Hedge funds offer a lot of advantages. In addition to that, they can also give you a lot of options when it comes to the investment strategy that you want to use. Of course, each strategy has its own unique benefits and risks, and you have to know those disadvantages.
As we have said before, risks are very much inherent in any kind of investment. That’s also true for hedge funds. In spite of the huge advantages that you can get from them, you are still face with some uncertainties and risks that you will have to manage Forex Trading Strategies if you want to stay in the game.
Large investment fees
Perhaps one of the most talked-about disadvantages of hedge funds is the costs and expenses you have to pay.
Hedge fund managers normally charge for both a performance fee on top of the management fee, which is usually 2 percent of the net value of the fund. You have to pay such a fee every month.
And with performance fees, you can expect them to range around 20 percent of whatever the fund earned in any given year. Performance fees are usually used to push investors to make their profits as big as possible.
Standard Deviation
The second disadvantage of hedge funds is the use of a statistical tool called the standard deviation. This is a very widely used tool that gauges the risk in investing in a particular hedge fund.
The standard deviation measures the volatility of possible gains and is expressed as a certain percentage per year.

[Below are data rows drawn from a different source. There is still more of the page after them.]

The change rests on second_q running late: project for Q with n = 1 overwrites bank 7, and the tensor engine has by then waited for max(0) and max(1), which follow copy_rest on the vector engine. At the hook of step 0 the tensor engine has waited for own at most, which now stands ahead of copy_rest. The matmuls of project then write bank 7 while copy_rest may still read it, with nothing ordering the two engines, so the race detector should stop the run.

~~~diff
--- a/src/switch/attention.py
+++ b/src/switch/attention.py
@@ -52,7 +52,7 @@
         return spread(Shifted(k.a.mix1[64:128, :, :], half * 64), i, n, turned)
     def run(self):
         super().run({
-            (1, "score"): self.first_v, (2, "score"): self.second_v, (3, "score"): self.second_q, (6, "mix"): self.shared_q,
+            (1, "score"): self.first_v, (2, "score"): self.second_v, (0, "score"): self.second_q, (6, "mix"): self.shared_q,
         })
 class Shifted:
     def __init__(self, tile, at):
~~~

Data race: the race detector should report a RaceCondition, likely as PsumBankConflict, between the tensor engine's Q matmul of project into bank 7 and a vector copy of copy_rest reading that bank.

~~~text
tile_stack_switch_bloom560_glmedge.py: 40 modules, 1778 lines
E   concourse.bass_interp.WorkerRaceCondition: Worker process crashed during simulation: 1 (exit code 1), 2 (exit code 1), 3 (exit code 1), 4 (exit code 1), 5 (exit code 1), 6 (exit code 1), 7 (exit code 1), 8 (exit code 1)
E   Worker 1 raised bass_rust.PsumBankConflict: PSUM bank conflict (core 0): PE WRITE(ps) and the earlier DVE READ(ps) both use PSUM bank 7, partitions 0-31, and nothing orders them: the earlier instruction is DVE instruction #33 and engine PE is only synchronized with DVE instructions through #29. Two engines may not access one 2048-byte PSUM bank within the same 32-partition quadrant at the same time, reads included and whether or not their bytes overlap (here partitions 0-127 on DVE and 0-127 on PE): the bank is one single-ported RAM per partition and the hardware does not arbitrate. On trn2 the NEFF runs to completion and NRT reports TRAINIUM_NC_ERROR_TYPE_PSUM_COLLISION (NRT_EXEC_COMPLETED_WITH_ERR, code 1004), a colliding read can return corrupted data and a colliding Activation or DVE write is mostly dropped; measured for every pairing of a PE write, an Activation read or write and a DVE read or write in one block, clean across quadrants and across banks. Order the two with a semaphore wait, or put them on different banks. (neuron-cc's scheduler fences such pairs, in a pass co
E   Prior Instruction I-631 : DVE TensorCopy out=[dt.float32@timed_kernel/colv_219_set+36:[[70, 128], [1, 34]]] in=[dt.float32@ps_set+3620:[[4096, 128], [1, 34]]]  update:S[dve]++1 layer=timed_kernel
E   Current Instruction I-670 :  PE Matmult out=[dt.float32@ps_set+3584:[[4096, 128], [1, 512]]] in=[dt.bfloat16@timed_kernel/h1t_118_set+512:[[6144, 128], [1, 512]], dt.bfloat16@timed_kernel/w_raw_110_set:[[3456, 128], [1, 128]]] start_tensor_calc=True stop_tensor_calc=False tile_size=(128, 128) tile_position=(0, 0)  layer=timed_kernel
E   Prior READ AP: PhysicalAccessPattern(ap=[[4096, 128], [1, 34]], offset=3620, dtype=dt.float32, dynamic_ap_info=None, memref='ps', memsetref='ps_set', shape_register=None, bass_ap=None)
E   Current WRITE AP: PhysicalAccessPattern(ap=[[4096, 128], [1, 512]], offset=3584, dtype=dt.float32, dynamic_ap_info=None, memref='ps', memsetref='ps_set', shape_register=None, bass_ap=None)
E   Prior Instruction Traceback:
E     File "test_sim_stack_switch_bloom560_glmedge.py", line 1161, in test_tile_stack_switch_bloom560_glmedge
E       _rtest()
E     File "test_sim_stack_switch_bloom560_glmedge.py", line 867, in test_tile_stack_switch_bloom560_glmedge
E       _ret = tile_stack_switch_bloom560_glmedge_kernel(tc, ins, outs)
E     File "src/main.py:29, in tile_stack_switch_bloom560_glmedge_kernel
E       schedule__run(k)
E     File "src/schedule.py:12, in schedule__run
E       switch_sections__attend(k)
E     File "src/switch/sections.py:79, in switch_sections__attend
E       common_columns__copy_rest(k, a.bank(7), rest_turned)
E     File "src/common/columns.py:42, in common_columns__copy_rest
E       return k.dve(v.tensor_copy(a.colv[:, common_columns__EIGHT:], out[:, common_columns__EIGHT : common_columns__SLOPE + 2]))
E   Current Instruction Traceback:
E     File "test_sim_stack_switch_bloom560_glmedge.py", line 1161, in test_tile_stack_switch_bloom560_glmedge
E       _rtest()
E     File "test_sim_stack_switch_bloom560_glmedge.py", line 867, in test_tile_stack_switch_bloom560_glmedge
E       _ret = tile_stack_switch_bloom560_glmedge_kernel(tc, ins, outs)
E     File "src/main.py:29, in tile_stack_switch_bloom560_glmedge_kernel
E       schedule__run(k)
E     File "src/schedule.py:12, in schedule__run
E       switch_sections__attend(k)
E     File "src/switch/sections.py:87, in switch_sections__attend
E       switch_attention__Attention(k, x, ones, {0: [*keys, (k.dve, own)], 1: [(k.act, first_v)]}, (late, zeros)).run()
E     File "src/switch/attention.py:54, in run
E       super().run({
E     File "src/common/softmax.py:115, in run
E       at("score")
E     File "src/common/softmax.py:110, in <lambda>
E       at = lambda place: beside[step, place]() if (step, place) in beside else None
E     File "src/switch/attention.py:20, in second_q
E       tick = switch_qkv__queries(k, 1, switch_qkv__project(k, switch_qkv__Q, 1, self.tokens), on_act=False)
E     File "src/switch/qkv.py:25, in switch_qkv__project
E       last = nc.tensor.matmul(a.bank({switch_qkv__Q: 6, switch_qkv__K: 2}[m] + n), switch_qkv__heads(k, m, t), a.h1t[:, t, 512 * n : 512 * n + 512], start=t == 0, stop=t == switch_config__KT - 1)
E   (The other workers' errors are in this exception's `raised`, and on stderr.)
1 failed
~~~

The statistic can give a good measure of potential variation in gains during the year. On the flip side, the downside is that the standard deviation cannot tell you the complete picture of the risk of return.
Downside Capture
The downside capture refers to the risk management measure that is used to see the level of correlation a hedge fund has with a specific market when that market is currently sliding. The lower the downside capture measure of a fund, the better equipped the hedge fund will be in order to handle the market slide.
However, the disadvantage is that all funds are compared to a unified benchmark for the market. If a hedge fund manager uses a different kind of investing style from the benchmark, the downside capture ratio may perhaps show that the fund is underperforming the benchmark, even if the maket in fact is generating high returns.
Draw down
A draw down is simply a statistic that offers some estimation of the overall rate of return on an investment. The danger in this measure has something to do with the disadvantage of the standard deviation with hedge funds.
That means that hedge funds shouldn’t be operating very consistently and predictably in order for the standard deviation and the draw down to be quite useful. That would also render them essentially unnecessary.